At this point, I feel that the only thing PostgreSQL is missing relative to the other leading brands is a face-to-face sales force out knocking on doors and taking people to lunch. All the technical aspects — scale, concurrency, integration with authentication/authorisation directories, cryptographic support, granular security roles and row-level security — that’s all there. If there’s concern about “enterprise” PostgreSQL it’s almost certainly a perception issue, not a features issue.
GIS Pro: Can you speak about the cost of ownership for PostGIS – are there any formal studies done which illustrate the comparative cost between different spatial data stores? Or are there any useful anecdotal case studies out there?
PR: The software cost for PostGIS is certainly lower, starting from the zero-dollar acquisition cost. Once you get into running it, the external support cost can be as low as zero for organisations that feel safe without a net, into the thousands for commercial PostgreSQL support from companies like EnterpriseDB or 2ndQuadrant. They are almost always a fraction of equivalent big vendor maintenance prices though.
The staff cost of ownership is a weird one. On the one hand, the base cost of someone who describes themselves as a “Proprietary DBA” is always going to be fairly pricey. There’s also an assumption that a DBA does “DBA things” exclusively. Generally, people don’t DBA a ‘proprietary’ database instance off the side of their desk. So there’s an “organisation size” filter right away in the market for the staff of these proprietary companies.
The flip side is that, while lots of people have enough PostgreSQL experience to keep a modest installation up and running and backed up, the population of people with deep PostgreSQL administrative DBA experience is still small and growing. At this point, the best bet for getting a full-time “PostgreSQL DBA” is actually to hire a DBA of a proprietary company and have them train themselves up on PostgreSQL details, as the broader DBA concepts transfer over just fine.
GIS Pro: A GIS manager planning a deployment, trying to choose an appropriate geospatial datastore, and looking at PostgreSQL/PostGIS as an option might take some comfort from knowing that it has been used in large deployments by other organisations elsewhere. Can you give some examples of where this is the case? And what kind of data volumes have been managed in these settings?

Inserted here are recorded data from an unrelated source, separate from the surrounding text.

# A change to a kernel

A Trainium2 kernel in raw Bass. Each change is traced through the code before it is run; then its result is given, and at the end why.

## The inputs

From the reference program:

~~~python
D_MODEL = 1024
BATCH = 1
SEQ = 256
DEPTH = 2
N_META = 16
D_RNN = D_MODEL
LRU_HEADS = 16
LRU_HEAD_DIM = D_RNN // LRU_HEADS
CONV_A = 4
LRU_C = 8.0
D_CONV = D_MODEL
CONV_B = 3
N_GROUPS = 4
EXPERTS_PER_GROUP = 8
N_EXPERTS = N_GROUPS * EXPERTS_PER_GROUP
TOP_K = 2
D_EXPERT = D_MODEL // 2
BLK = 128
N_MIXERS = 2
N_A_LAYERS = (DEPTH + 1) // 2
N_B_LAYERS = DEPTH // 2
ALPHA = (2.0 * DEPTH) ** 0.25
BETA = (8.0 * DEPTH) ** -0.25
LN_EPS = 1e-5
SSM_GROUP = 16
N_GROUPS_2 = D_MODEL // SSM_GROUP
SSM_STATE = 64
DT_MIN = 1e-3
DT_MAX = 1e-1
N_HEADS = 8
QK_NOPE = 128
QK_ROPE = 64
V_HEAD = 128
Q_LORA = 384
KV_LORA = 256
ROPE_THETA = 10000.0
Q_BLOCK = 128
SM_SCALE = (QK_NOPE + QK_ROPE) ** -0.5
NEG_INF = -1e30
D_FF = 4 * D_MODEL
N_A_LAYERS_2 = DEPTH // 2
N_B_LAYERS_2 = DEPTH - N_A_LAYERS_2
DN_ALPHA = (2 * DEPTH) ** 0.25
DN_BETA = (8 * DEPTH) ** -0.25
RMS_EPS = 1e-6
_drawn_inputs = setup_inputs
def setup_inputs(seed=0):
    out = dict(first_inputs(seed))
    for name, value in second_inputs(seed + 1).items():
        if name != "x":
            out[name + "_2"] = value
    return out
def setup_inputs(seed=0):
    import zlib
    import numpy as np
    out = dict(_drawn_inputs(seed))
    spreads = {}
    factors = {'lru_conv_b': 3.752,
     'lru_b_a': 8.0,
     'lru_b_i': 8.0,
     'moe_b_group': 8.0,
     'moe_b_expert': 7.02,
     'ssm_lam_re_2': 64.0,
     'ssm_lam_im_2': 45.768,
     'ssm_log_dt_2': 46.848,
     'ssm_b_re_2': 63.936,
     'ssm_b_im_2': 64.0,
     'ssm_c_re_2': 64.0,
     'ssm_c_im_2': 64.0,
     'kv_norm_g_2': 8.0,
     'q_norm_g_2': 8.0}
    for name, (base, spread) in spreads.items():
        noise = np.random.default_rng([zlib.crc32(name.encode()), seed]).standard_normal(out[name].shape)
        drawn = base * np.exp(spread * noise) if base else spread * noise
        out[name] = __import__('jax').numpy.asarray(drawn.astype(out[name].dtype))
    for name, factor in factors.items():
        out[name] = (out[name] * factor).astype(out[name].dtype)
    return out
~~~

PR: The example I keep coming back to is one of the oldest: the French National Mapping Agency started managing their national planimetric base in PostGIS over 10 years ago. At this point, it’s practically a legacy system. That’s a big operational data set, over 150 million features, and I think they chose PostGIS in a fair comparison over the likes of proprietary tools.
In terms of size, there are a number of organisations in the UK that load and work with the Ordnance Survey MasterMap product in PostGIS. That’s a data set of over 500 million features. Most GIS managers don’t have a problem of that scale to deal with.

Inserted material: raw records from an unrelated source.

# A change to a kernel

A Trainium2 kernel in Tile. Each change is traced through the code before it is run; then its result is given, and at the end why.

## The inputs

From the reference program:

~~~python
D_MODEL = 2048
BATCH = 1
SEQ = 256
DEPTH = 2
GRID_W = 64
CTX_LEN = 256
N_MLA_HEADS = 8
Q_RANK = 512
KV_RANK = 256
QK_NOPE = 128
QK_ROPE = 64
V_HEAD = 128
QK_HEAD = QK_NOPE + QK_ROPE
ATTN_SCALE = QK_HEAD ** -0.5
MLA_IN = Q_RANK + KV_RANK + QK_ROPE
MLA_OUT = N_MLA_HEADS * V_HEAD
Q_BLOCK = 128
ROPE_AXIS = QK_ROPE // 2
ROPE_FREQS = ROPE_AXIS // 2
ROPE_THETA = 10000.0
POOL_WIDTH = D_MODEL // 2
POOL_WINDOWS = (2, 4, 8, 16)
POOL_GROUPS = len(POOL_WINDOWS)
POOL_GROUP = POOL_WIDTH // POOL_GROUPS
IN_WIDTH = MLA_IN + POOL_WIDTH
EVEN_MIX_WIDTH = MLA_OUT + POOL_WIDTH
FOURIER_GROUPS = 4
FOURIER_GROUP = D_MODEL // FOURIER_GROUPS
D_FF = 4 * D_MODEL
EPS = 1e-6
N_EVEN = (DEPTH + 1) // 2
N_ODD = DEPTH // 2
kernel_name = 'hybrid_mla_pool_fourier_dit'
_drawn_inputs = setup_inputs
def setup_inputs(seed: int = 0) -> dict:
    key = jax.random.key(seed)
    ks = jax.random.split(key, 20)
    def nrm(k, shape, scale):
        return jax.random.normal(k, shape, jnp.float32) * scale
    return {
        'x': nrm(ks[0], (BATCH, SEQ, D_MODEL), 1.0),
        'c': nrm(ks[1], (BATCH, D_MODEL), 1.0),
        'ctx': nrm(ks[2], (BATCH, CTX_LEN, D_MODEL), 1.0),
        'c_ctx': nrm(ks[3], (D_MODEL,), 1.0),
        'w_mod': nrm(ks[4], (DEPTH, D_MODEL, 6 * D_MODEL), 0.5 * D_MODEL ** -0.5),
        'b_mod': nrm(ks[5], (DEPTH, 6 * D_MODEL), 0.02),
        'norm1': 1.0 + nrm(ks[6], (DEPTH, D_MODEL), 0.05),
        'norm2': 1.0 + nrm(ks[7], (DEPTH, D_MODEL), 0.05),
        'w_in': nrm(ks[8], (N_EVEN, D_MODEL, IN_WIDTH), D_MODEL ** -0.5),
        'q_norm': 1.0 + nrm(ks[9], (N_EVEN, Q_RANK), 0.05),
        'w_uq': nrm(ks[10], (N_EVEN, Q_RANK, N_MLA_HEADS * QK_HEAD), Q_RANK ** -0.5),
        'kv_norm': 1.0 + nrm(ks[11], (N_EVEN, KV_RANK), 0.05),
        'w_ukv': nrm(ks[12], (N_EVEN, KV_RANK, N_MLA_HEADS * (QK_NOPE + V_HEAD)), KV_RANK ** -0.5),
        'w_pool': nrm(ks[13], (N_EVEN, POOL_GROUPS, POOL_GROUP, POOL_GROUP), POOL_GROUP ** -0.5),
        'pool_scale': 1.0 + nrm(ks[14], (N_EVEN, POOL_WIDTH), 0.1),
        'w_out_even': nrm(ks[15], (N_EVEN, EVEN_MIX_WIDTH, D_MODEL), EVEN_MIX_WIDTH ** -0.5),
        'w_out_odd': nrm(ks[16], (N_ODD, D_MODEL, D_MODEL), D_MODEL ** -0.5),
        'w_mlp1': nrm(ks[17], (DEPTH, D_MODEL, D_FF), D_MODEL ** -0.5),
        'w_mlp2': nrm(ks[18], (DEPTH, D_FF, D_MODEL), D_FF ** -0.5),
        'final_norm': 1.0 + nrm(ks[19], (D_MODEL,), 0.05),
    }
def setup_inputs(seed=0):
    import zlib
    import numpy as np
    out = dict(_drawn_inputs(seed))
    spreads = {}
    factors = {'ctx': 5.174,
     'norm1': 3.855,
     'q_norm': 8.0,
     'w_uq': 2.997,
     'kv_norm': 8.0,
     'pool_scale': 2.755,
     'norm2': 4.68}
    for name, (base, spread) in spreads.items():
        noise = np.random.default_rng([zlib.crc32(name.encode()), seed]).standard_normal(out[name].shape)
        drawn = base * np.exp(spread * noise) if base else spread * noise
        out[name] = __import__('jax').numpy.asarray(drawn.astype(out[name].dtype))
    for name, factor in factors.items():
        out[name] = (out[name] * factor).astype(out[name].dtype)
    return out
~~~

And of course, it’s worth mentioning that OpenStreetMap runs their service on a couple of beefy PostgreSQL servers. That’s a world’s worth of data under continuous editing load. They don’t use PostGIS spatial types for their raw data model, but PostGIS is used behind the rendering chain that spits out the visual representation of OSM you see on the web.
GIS Pro: Finally, can you speak a bit about the future and where the demand may be, particularly in terms of addressing the unstructured data trend?

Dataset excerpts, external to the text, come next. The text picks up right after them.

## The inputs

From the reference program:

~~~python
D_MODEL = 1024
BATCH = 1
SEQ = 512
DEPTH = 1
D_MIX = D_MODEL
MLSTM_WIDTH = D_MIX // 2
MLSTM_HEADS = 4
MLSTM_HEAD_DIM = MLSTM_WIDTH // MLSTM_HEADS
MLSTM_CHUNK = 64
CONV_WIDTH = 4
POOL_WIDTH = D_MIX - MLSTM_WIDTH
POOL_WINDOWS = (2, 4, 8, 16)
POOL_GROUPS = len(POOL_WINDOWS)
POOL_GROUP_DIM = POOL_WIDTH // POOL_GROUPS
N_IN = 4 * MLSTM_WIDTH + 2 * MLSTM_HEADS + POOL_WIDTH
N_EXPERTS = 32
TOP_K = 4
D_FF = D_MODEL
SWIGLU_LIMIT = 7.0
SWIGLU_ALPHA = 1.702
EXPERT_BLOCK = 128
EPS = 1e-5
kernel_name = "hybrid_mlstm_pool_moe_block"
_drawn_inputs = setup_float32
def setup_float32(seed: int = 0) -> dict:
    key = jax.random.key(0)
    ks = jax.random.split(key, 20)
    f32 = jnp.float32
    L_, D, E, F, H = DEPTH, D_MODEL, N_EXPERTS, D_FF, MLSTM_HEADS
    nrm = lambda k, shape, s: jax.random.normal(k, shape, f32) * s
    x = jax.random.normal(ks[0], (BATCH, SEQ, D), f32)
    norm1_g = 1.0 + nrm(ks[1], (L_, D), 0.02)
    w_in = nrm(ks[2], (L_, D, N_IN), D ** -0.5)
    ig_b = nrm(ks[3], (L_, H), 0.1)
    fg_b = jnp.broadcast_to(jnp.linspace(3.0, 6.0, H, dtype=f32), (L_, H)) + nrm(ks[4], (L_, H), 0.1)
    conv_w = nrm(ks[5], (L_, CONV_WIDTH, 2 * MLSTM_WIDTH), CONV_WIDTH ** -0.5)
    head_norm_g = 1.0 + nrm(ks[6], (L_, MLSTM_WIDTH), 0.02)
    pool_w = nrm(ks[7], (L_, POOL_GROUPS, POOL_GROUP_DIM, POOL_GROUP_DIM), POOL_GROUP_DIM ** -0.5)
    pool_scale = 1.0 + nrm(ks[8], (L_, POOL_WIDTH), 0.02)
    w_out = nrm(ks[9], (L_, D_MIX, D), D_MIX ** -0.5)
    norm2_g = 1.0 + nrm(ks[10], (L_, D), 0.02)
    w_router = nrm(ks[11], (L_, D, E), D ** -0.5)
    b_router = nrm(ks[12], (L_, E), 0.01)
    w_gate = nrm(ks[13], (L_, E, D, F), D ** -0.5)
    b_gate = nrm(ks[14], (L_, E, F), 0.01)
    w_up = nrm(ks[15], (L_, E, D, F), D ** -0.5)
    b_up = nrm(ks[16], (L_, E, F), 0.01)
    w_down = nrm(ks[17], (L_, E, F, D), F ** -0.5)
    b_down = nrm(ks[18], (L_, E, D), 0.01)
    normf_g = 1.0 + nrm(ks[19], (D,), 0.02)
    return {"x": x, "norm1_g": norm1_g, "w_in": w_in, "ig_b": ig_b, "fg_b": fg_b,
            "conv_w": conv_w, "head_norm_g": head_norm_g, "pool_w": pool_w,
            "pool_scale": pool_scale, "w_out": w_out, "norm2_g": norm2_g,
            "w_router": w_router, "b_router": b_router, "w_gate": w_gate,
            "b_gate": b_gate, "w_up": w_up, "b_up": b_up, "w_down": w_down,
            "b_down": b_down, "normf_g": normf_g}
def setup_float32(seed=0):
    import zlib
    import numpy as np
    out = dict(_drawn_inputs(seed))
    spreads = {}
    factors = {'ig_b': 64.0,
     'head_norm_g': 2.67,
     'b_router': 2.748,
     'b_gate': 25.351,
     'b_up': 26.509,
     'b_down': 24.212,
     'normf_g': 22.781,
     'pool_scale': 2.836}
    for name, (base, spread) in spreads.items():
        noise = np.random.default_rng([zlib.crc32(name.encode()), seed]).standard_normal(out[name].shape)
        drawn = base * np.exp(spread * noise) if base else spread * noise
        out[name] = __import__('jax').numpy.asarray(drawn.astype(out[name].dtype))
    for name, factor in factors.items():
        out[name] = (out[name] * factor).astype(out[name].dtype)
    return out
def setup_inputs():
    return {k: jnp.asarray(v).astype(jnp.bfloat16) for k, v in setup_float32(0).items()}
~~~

PR: NoSQL turned out to be a bit of a flash-in-the-pan, and PostgreSQL learned the two important lessons it needed from that moment: first, treat unstructured data as a first-class citizen, with a JSON data type; and second, be prepared to scale horizontally. Thankfully, developments in terms of JSON support for building non-schema constrained apps that are not schema-constrained, the development of a scalable multi-master PostgreSQL extension, and improved support for partitioning and foreign data access in the community development have changed all of this.